滕祥斜眼看着我道:“皇后娘娘从不提朝堂事,若不是你挑唆,皇后怎么会无故在陛下面前提高阁老徐阁老的?你以往在直庐出入,这话除了你会说难道还是坤宁宫的人不成?”

我忙低头道:“冤枉啊!奴婢在直庐也只是端茶倒水的粗使奴婢,直庐里几个人都不清楚,哪里认得什么阁老。”

孟冲道:“你不认得阁老,阁老可认得你。你此番出来,高阁老特意叮嘱过,要我们提防你。说吧,谁指使的你?别跟我说李嫔。是徐阶吗?”

我茫然道:“徐阁老我却是见过,但我在长安宫封宫两年,这才出来在李嫔身边没几日。如何联络徐阁老?何况如今内宫风吹草动三位公公皆知,我若与宫外有往来,公公们此刻已经人证物证扔在我面前了,怎会还来问我?”

三人倒被我问住,你看我我看你,滕祥瘪嘴咳了一声,冲我怒道:“你以为做的干净便可当没做过吗?难道定要我们逮你到皇后娘娘面前对质?”

我知道这三人如今在内宫实权大过皇后,但直接找皇后对质如此唐突冒昧之事我却不信他们能做。我似恍然般天真地笑了起来,道:“还是公公老练!我只知自己辩解,忘了与皇后娘娘一对便可清白了。”

孟冲本喝着茶,一口喷在了桌上。他对面的滕祥厌嫌地看了一眼,压抑着咳了两声。冯保低着头面无表情。

陈洪一直冷着脸,此时对我道:“你本是启祥宫李嫔的人,李嫔莫说要将你献于陛下,就是让你跳井,你也该应着。你却去坤宁宫寻皇后给你做主。这行事还有脸说是先帝后宫出来的。便是不论你有没有挑唆皇后,单是这等不忠又越级寻事,就该打死了。”他那一脸麻子,脸上凹凸不平,说话像咬着后槽牙,嘴仿佛张不开似的。“打死了”三个字被他说出来更显阴狠。

冯保向我投来担忧一瞥,我颤抖着望着孟冲道:“孟公公,以往我也孝敬过您,我只是年纪小,行事鲁莽些。哪里想过这许多呀。”又对着滕祥道:“滕公公您在西苑见我时,应该知道我只是贪玩些,又没有人带着我,若我像陈公公这般有滕公公孟公公提携,也不至于在启祥宫被排挤,遇事无人做主了。我只是个糊涂人,做什么没人指点便慌了手脚。想来我便是有公公提携,也是不如陈公公这般果决...”说着说着便哭了起来。

滕祥冷笑了一声,陈洪恶狠狠瞪着我。

孟冲含笑对我道:“你年纪虽小,如今也是姑姑了。入宫时间也够久了。此次越级背主,让其他奴才们看了,都学了去。今日你启祥宫里奴才有事便去寻皇后,明日他长春宫里奴才有事也去寻皇后。岂不乱了!所以...”他看了眼滕祥,滕祥冷哼一声,孟冲接着道:“罚你去宫后苑板著吧。”
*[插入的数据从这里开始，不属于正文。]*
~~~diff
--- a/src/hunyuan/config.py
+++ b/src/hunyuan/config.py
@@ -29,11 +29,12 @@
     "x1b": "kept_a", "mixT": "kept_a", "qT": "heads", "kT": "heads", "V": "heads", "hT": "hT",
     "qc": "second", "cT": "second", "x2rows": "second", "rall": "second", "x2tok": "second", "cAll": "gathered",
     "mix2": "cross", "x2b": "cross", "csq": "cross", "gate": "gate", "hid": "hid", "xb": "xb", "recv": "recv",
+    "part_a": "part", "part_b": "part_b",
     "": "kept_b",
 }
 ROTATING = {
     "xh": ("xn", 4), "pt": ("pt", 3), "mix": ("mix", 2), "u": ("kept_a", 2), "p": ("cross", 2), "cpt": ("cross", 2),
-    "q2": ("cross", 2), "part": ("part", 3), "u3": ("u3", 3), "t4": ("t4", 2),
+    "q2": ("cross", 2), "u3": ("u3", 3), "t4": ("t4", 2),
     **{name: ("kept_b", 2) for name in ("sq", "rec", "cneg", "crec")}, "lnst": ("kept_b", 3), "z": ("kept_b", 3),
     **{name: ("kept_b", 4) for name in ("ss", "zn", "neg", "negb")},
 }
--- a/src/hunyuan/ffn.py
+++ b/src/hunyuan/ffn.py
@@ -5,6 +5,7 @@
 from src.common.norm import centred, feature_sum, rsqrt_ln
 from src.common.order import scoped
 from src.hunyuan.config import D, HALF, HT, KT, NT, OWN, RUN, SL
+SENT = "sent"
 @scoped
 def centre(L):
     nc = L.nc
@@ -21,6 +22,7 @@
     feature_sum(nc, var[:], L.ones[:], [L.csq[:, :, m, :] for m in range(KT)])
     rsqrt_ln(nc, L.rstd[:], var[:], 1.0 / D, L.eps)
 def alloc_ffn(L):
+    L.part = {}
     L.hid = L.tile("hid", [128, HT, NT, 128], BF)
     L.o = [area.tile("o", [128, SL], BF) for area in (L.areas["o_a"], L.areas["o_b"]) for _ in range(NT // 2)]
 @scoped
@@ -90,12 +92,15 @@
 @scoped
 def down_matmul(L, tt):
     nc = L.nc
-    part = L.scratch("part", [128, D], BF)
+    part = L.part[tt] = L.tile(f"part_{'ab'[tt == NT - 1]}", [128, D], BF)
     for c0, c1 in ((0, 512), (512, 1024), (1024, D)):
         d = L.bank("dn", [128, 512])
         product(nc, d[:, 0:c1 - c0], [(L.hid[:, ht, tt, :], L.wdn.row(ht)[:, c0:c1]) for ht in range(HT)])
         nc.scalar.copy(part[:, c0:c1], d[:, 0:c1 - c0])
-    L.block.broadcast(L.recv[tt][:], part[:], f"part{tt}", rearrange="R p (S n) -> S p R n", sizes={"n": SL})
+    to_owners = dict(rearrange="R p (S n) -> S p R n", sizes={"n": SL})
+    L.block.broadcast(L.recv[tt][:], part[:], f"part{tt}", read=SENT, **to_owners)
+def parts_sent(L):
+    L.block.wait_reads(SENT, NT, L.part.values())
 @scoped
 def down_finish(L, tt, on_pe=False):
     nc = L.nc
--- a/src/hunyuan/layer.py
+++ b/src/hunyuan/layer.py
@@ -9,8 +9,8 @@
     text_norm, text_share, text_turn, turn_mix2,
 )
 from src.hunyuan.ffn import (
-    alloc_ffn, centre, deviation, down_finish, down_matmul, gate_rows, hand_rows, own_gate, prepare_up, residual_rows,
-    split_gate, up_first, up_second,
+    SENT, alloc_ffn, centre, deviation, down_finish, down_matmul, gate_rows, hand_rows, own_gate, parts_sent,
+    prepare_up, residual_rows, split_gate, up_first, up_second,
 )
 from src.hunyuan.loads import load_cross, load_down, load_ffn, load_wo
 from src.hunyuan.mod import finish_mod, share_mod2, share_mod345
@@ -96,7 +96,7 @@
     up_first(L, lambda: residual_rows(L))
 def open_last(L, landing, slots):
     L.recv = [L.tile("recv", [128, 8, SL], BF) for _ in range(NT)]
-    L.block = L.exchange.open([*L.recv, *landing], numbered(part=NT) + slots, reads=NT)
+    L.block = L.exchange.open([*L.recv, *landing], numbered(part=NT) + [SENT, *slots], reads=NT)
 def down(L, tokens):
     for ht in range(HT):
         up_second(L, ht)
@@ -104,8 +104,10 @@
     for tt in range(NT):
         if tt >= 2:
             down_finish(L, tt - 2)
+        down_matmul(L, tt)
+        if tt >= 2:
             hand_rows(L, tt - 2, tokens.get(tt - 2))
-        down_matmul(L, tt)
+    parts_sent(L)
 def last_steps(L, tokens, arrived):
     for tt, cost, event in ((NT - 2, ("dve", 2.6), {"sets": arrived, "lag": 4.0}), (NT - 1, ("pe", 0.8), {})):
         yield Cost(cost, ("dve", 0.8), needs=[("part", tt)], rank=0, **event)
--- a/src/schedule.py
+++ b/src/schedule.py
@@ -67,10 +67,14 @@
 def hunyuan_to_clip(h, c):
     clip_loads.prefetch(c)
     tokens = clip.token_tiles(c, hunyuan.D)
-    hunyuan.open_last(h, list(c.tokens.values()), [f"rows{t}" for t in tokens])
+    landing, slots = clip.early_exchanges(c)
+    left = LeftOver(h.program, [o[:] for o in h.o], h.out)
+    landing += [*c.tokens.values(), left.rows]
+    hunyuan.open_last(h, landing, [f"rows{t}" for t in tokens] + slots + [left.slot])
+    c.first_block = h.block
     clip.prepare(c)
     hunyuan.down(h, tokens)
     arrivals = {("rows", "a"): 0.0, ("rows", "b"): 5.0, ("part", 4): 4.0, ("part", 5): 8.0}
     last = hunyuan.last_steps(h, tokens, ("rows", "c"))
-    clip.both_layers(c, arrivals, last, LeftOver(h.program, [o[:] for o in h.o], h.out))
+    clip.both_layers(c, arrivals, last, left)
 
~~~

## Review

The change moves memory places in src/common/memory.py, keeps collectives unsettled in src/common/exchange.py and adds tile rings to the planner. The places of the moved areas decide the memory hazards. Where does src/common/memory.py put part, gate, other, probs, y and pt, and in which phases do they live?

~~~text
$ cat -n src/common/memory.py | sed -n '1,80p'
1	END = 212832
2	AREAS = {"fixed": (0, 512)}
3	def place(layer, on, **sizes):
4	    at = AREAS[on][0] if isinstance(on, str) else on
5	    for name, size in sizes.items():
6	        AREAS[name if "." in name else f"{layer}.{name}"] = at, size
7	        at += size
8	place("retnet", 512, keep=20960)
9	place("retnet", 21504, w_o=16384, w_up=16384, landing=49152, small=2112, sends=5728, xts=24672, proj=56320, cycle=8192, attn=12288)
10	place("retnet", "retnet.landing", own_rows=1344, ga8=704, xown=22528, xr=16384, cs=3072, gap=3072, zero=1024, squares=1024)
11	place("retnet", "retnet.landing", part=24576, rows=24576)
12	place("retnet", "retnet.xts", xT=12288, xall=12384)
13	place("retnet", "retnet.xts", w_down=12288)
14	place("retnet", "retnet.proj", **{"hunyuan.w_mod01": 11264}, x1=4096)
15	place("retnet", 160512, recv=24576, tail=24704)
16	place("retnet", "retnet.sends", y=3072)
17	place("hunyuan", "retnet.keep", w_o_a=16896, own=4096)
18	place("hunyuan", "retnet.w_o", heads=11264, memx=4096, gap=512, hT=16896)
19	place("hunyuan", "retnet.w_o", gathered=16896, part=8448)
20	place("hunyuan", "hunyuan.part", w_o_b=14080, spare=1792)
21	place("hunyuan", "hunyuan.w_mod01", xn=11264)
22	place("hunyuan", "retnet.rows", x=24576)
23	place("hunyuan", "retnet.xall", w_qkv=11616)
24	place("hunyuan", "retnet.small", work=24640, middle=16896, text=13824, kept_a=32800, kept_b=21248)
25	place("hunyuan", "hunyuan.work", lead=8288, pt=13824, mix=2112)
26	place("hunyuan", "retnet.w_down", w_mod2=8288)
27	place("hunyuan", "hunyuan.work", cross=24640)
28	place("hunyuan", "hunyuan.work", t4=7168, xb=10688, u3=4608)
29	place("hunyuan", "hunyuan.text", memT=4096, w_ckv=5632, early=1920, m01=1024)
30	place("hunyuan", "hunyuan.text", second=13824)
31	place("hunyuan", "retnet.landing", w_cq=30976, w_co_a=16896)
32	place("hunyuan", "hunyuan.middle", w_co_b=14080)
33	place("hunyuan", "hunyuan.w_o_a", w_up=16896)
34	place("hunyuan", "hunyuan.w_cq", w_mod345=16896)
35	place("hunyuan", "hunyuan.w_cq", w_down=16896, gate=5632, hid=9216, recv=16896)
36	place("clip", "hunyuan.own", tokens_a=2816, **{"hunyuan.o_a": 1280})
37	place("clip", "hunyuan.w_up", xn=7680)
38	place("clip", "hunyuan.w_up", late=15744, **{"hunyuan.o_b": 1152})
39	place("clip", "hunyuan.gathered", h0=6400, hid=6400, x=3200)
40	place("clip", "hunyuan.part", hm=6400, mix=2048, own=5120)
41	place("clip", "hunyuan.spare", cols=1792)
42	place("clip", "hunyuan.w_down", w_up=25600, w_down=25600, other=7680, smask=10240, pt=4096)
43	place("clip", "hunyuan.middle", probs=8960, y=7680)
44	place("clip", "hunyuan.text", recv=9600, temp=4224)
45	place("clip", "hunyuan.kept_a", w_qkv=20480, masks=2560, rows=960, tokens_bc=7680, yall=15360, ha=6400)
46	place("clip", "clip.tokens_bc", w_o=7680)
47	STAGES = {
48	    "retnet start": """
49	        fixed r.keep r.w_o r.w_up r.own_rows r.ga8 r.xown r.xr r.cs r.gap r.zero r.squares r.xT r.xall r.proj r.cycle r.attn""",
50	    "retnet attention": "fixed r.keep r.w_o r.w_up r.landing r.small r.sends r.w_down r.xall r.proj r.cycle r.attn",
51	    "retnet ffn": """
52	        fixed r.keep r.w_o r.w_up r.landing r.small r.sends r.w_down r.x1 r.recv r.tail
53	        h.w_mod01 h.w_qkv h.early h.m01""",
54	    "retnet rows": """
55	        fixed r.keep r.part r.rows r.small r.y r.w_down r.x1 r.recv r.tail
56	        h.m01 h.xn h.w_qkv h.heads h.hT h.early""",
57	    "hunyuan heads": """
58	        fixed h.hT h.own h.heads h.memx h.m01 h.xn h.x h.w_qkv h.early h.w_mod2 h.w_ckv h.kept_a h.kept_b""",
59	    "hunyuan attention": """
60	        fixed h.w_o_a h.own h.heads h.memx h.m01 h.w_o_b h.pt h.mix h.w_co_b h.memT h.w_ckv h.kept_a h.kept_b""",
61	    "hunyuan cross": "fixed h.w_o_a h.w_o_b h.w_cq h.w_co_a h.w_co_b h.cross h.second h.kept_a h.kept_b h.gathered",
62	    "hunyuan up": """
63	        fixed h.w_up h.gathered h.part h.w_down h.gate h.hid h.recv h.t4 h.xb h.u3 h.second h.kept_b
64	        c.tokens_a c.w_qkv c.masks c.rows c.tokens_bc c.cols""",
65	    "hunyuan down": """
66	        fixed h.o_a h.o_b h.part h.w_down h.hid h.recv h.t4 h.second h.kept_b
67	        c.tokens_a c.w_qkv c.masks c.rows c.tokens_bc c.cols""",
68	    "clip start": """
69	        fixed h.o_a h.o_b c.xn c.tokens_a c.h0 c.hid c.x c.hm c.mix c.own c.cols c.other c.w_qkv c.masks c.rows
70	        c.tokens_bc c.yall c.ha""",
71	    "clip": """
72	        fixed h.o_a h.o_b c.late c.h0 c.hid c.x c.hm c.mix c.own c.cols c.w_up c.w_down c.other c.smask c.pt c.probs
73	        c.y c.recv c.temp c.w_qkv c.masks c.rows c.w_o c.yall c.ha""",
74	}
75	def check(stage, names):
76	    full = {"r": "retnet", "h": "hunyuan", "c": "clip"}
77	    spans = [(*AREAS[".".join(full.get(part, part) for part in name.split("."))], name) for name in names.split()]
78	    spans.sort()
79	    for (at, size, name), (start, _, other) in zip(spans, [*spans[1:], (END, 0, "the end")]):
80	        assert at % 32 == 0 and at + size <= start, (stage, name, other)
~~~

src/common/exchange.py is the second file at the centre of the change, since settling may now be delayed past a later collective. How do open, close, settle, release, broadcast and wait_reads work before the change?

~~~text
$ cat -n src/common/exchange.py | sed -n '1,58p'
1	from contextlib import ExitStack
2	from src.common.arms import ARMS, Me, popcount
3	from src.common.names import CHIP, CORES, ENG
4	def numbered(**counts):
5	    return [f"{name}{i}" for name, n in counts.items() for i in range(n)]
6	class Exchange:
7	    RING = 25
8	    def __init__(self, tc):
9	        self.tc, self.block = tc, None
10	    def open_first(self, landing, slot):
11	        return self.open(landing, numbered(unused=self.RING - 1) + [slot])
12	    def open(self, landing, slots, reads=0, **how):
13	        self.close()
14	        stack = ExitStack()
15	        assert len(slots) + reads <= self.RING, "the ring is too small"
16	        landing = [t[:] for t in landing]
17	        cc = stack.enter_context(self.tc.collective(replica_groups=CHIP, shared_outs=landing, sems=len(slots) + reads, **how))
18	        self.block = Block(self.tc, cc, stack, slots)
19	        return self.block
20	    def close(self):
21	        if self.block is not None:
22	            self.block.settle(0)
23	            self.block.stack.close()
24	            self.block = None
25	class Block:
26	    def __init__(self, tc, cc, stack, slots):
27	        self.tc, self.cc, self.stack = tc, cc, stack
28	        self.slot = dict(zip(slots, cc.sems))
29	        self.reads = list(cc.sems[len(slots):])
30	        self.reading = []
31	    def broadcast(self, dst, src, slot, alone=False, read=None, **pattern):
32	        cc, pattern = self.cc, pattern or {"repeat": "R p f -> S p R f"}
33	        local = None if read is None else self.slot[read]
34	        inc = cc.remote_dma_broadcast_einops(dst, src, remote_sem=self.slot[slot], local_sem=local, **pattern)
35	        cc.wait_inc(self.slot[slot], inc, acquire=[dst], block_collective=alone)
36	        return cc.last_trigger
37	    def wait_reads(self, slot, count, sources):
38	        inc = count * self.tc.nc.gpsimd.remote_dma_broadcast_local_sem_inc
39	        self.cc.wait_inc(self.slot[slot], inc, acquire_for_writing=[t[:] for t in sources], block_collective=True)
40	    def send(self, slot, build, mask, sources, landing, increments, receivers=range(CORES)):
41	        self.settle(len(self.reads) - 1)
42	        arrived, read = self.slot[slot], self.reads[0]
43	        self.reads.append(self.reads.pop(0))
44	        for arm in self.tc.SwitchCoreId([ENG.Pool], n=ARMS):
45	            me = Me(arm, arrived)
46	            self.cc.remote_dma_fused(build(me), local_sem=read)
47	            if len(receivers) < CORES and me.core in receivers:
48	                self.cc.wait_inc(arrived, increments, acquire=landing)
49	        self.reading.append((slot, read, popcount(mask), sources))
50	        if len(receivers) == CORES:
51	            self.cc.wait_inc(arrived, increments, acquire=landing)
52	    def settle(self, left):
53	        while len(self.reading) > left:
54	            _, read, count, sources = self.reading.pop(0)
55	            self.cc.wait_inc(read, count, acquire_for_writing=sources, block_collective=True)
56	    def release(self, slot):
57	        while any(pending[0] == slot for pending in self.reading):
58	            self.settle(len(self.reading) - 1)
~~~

“只板著?”陈洪站了起来急道:“听她胡言乱语几句,这事便了了?”

滕祥冷眼看着陈洪缓缓道:“不然呢?”

孟冲对陈洪道:“李嫔可还未说什么呢。这奴婢近日还带着三皇子,省一事罢。又没说板著便完了。”又对冯保道:“你带她去,盯着她。四个时辰后再放她回宫。”

我千恩万谢起了身,刚随冯保走到门口,陈洪从牙缝里挤道:“冯保,你可盯好了。她松懈一刻便加一个时辰。宫后苑来往人甚多,我要是听见有一人说她偷闲了,你就替她补上。”

冯保应了,带着我去了宫后苑。

正值晌午,日头甚毒。我立在北边弯着腰双手扣着双脚,不一会便觉得头晕目眩支撑不住。晌午用膳时分宫后苑路过太监宫女颇多,我低着头看着脚背也不知都是谁,只听他们窃窃私语。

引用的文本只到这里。